Question

A particle begins at the origin and moves successively in the following manner as shown. $1$ unit to the right. ${\displaystyle \frac{1}{2}}$ unit up. Unit to the right. ${\displaystyle \frac{1}{4}}$ unit down. ${\displaystyle \frac{1}{16}}$ to the right etc. the length of each move is half. The length of the previous move and movement continues in a zigzag manner indefinitely. The coordinate of the point to which the zigzag converges is

$(A){\displaystyle \frac{4}{3}},{\displaystyle \frac{2}{3}}$
$(B){\displaystyle \frac{4}{3}},{\displaystyle \frac{2}{5}}$
$(C){\displaystyle \frac{3}{2}},{\displaystyle \frac{2}{3}}$
$(D)2,{\displaystyle \frac{2}{5}}$

Answer 1

Hint: If the number of the terms in the GP is finite then the GP is called the infinite GP.
To calculate the common ratio, divide the second term of the sequence with the first term.
The infinite GP doesn’t have the last term.
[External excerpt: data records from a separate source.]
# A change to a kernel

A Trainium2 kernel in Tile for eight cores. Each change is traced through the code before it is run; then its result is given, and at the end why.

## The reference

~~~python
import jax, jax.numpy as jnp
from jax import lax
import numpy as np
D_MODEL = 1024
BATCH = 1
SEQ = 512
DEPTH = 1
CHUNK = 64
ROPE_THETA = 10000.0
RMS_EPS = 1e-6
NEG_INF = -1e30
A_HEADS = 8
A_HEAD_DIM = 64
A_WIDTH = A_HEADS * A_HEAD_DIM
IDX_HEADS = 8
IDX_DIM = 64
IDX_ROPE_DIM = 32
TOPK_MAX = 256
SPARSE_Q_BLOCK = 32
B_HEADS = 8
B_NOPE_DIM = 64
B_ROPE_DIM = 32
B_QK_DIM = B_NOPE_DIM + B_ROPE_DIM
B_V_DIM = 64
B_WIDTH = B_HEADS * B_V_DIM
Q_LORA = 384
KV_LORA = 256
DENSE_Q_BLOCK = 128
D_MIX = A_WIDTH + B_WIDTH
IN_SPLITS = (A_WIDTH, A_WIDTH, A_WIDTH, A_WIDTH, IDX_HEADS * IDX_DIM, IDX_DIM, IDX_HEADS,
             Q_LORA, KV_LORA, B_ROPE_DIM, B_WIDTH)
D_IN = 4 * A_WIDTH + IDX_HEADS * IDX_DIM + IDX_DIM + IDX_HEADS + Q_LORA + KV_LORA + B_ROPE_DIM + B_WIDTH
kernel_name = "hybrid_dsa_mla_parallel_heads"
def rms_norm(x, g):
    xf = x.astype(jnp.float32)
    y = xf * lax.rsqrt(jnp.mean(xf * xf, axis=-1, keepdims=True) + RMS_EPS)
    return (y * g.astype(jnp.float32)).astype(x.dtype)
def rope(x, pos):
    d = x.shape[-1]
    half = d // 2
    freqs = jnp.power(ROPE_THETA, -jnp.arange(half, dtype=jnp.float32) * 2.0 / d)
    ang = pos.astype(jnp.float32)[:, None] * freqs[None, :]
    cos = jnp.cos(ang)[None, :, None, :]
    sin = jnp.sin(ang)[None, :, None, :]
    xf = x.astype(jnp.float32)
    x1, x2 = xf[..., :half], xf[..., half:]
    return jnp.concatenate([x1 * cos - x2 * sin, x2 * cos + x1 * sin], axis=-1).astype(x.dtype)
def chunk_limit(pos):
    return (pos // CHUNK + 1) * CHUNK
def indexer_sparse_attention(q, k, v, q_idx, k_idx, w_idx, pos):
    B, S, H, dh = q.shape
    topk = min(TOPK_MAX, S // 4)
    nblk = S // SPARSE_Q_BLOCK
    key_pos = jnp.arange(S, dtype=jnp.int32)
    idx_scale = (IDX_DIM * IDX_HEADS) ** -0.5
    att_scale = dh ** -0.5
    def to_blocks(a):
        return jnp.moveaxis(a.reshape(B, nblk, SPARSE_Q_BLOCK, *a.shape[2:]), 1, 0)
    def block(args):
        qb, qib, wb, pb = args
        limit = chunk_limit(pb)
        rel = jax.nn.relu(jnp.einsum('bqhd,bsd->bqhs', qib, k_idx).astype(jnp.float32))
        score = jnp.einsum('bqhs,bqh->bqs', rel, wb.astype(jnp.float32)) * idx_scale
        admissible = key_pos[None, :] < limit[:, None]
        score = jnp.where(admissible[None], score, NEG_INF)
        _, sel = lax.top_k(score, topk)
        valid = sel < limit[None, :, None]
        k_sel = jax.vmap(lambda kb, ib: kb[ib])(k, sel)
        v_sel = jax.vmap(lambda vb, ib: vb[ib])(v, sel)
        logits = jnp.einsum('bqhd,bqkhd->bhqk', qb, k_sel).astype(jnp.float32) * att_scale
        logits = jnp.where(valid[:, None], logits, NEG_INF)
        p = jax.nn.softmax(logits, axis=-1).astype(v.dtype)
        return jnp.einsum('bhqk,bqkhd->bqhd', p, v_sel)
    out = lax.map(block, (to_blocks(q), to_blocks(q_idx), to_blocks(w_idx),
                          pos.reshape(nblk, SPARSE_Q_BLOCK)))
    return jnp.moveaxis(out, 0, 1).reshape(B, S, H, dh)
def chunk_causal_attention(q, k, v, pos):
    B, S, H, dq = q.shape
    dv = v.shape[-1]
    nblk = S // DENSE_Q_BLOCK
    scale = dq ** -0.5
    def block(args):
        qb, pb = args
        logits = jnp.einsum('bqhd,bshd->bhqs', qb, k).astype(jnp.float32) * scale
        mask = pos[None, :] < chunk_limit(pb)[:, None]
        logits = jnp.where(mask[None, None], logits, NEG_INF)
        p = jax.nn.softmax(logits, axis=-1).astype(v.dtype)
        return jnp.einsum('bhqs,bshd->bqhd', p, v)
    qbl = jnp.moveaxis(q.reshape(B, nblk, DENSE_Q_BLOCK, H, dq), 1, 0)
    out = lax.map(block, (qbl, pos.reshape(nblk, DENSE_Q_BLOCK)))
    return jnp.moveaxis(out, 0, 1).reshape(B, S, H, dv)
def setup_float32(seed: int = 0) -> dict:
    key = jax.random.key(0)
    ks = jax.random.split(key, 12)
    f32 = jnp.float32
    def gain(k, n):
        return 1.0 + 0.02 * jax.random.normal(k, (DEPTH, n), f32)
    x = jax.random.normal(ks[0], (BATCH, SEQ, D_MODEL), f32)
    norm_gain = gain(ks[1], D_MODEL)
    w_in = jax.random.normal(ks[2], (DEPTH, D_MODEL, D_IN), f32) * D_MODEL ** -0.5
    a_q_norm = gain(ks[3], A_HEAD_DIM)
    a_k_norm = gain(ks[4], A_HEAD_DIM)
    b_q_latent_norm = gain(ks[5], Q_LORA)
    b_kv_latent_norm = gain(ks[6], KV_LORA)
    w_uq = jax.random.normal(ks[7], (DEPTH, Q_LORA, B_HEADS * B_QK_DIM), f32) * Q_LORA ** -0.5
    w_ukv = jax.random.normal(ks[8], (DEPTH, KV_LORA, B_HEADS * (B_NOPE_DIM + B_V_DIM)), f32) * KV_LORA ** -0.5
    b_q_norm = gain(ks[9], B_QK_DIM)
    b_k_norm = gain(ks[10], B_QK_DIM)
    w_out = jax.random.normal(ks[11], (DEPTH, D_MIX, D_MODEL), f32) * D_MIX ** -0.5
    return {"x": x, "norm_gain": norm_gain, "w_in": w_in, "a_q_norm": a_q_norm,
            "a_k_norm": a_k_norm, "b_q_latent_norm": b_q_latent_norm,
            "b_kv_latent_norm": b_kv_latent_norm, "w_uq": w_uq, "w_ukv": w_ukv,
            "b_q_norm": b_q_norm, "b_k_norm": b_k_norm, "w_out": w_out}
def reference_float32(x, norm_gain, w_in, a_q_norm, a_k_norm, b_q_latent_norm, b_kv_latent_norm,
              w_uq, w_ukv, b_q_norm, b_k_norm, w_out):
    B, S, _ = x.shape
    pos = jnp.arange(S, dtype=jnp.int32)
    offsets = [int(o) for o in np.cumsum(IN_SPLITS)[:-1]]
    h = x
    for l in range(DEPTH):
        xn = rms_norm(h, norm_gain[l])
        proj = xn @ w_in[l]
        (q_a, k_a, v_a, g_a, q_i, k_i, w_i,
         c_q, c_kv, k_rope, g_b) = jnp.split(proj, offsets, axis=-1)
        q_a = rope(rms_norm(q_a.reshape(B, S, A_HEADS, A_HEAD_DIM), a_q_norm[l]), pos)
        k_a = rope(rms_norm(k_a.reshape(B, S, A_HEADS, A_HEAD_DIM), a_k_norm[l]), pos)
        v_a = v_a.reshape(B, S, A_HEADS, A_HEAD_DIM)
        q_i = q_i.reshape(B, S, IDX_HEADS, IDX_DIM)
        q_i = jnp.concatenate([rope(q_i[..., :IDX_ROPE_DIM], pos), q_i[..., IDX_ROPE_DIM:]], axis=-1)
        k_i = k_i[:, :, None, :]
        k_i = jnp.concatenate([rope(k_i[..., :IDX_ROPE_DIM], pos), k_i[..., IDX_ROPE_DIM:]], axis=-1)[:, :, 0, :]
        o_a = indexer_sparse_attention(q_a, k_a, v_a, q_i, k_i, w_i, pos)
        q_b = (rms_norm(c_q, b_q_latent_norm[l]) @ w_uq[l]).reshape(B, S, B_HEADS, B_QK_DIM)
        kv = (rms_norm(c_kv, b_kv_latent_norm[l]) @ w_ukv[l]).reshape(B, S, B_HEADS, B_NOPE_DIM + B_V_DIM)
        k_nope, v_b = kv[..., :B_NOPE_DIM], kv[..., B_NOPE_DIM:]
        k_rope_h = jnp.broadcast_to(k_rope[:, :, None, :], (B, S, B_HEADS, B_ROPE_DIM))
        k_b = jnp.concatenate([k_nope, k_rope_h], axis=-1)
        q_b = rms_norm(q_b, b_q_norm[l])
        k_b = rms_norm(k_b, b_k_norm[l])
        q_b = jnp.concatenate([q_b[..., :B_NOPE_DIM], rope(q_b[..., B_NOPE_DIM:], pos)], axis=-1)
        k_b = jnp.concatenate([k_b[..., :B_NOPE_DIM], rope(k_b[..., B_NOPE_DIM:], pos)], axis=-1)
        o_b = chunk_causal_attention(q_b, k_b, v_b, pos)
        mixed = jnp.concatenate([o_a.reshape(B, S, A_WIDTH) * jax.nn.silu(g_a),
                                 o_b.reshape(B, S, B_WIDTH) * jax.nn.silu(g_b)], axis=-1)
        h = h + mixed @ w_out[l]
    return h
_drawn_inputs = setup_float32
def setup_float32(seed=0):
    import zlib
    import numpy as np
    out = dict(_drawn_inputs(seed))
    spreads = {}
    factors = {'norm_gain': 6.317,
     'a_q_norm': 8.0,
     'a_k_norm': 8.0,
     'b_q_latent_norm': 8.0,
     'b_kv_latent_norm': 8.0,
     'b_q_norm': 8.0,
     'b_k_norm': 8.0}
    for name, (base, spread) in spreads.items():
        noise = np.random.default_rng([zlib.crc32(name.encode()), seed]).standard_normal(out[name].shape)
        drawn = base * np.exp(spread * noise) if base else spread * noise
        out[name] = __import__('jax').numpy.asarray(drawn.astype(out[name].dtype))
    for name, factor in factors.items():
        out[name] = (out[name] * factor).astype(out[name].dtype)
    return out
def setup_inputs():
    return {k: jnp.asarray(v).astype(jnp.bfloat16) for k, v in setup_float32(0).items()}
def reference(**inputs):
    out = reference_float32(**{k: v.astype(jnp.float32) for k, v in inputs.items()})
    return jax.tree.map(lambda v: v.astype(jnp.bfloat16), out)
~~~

In this infinite GP when the common ratio is greater than 1 then the series will be larger

Complete answer:
Along x-direction, the distance is the sum of $$1,{\displaystyle \frac{1}{4}},{\displaystyle \frac{1}{16}}$$... (common ratio=$${\displaystyle \frac{1}{4}}$$)..so on by adding this infinite GP, we get $$x={\displaystyle \frac{1}{\left(1-\left({\displaystyle \frac{1}{4}}\right)\right)}}=4/3.$$
Similarly, along y, the movement is as $$+{\displaystyle \frac{1}{2}},{\displaystyle \frac{-1}{8}},{\displaystyle \frac{+1}{32}}$$..... so this GP of common ratio (-$${\displaystyle \frac{1}{4}}$$) adds up to
 $$y={\displaystyle \frac{{\displaystyle \frac{1}{2}}}{\left(1-\left(-{\displaystyle \frac{1}{4}}\right)\right)}}=\text{ 2}/5.$$
In other ways,
Consider x-axis
$$S=1+{\displaystyle \frac{1}{4}}+{\displaystyle \frac{1}{16}}+\dots$$
It is an infinite GP with $$a=1$$ and $$r=1/4$$
$$S=1/\left(1-1/4\right)$$
Hence it becomes,
$$={\displaystyle \frac{4}{3}}$$
From this the x coordinate is $$={\displaystyle \frac{4}{3}}$$
By Considering the y axis
$$S^{\prime }={\displaystyle \frac{1}{2}}-{\displaystyle \frac{1}{8}}+{\displaystyle \frac{1}{32}}$$-…
Now It is an infinite GP with $$a={\displaystyle \frac{1}{2}}$$ and $$r=-{\displaystyle \frac{1}{4}}$$
Now the equation becomes,
$$S={\displaystyle \frac{\left({\displaystyle \frac{1}{2}}\right)}{\left(1+{\displaystyle \frac{1}{4}}\right)}}$$
$$={\displaystyle \frac{2}{5}}$$
So, y coordinate $$={\displaystyle \frac{2}{5}}$$
 The zigzag converging point is $$\left({\displaystyle \frac{4}{3}},{\displaystyle \frac{2}{3}}\right)$$
Hence option (B) is the answer.

Note: Finally, The zigzag converging point is $$\left({\displaystyle \frac{4}{3}},{\displaystyle \frac{2}{3}}\right)$$
The G.P is the geometric progression that contains the non-zero numbers.
Infinite geometric series is calculated by the sum of the infinite geometric sequence.